Applied Computational Topology for Point Clouds and Sparse Timeseries Data

Abstract

The proliferation of sensors and advancement of technology has led to the production and collection of unprecedented amounts of data in recent years. The data are often noisy, non-linear, and high-dimensional, and the effectiveness of traditional tools may be limited. Thus, the technological advances that enable the ubiquitous collection of data from the cosmological scale to the subatomic scale also necessitate the development of complementary tools that address the new nature of the data. Recently, there has been much interest in and success with developing topologically-motivated techniques for data analysis. These approaches are especially useful when a topological method is sensitive to large- and small-scale features that might not be detected by methods that require a level of geometric detail that is not provided by the data or by methods that may obscure geometric features, such as principal component analysis (PCA), multi–dimensional scaling (MDS), and cluster analysis. Our work explores topological data analysis through two frameworks. In the first part, we provide a tool for detecting material coherence from a set of spatially sparse particle trajectories via the study of a map induced on homology by the braid corresponding to the motion of particles.

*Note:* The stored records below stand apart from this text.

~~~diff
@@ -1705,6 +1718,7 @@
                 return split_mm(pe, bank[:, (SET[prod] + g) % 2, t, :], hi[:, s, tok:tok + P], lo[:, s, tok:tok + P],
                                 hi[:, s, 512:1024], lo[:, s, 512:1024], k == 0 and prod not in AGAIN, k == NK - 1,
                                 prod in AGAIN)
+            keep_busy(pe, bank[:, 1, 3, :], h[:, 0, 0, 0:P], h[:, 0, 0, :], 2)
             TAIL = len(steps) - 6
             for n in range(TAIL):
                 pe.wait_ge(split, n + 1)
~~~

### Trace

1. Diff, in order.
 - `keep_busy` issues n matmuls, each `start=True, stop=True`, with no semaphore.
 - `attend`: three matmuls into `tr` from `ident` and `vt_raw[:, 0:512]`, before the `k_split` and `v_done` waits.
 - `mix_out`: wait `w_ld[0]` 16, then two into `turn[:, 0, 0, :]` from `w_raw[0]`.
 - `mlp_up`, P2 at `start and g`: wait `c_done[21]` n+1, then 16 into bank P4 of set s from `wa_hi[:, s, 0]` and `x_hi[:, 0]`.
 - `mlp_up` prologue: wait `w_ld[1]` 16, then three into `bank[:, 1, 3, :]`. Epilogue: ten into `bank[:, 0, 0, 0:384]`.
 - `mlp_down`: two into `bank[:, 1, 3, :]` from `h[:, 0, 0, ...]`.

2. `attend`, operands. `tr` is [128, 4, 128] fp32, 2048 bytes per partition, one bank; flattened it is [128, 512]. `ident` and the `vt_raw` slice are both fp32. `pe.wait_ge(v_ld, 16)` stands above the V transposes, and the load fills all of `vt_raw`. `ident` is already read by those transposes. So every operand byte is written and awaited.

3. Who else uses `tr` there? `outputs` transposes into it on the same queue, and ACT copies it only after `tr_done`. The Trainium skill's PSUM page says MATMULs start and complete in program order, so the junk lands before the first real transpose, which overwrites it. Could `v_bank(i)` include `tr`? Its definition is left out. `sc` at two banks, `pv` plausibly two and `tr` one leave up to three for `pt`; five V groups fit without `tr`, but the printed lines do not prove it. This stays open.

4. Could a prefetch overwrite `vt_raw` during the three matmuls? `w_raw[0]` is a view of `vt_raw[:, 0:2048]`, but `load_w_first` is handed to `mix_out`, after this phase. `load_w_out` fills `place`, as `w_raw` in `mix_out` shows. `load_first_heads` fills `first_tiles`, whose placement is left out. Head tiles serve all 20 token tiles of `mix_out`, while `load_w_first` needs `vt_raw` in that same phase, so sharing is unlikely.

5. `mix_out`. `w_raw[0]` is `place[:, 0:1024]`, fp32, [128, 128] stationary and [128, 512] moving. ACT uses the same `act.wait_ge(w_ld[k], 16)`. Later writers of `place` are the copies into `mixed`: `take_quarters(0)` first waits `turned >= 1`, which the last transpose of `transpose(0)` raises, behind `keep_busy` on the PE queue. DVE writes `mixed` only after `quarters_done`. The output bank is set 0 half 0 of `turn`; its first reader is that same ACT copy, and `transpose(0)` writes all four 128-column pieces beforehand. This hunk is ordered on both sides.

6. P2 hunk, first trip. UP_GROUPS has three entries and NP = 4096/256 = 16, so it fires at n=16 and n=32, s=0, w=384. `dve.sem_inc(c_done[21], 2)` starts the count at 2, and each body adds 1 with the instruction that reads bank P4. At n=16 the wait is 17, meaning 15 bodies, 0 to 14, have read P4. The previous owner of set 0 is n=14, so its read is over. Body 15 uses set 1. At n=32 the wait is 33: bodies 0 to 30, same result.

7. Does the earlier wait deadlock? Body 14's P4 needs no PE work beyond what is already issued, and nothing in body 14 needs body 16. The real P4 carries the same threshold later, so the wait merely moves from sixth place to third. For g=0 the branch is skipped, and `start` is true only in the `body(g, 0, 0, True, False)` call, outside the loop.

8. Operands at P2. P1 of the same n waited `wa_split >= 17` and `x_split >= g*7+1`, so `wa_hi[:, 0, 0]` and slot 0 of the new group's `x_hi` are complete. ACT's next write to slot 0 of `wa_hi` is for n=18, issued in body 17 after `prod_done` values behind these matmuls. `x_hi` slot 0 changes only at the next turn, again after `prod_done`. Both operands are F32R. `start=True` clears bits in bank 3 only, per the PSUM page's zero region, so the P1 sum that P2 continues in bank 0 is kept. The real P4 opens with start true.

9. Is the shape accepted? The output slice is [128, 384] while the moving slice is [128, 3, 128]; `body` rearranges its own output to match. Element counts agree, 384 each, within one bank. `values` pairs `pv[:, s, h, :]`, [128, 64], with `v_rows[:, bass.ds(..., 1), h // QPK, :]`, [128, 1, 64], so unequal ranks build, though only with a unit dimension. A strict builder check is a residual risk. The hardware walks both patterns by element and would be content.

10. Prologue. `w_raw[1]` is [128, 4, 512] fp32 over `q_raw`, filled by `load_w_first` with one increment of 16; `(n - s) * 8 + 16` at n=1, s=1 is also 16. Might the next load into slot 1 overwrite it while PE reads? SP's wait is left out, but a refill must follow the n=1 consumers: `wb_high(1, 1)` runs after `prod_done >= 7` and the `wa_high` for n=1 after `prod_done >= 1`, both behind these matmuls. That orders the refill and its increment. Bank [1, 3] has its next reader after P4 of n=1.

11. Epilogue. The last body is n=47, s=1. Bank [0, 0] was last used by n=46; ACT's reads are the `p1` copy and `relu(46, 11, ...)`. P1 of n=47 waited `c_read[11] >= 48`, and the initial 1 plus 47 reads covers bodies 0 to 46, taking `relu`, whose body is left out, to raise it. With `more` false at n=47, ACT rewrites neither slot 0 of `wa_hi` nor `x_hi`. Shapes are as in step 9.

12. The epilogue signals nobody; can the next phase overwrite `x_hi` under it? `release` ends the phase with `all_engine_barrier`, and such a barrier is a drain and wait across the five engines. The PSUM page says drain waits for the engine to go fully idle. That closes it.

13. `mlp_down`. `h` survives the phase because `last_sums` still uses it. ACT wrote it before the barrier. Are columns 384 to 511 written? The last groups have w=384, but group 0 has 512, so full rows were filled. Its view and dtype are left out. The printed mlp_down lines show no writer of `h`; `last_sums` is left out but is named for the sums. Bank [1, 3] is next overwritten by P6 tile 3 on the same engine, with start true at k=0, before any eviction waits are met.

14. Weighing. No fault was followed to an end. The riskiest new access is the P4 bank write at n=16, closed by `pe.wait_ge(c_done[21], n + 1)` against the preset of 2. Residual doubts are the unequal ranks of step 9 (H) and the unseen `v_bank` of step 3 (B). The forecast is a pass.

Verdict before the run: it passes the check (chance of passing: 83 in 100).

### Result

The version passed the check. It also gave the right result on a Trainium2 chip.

While the theory of coherent structures has received a great deal of attention and benefited from many advances in recent years, many of these techniques are limited when the data are sparse. We demonstrate through various examples that our work provides a practical and scalable tool for identifying coherent sets from a sparse set of particle trajectories using eigenanalysis. In the second part, we formalize the local-to-global structure captured by topology in the setting of point clouds. We extend existing tools in topological data analysis and provide a theoretical framework for studying topological features of a point cloud over a range of resolutions, enabling the analysis of topological features using statistical methods. We apply our tools to the analysis of high-dimensional geospatial sensor data and provide a statistic for quantifying climate anomalies.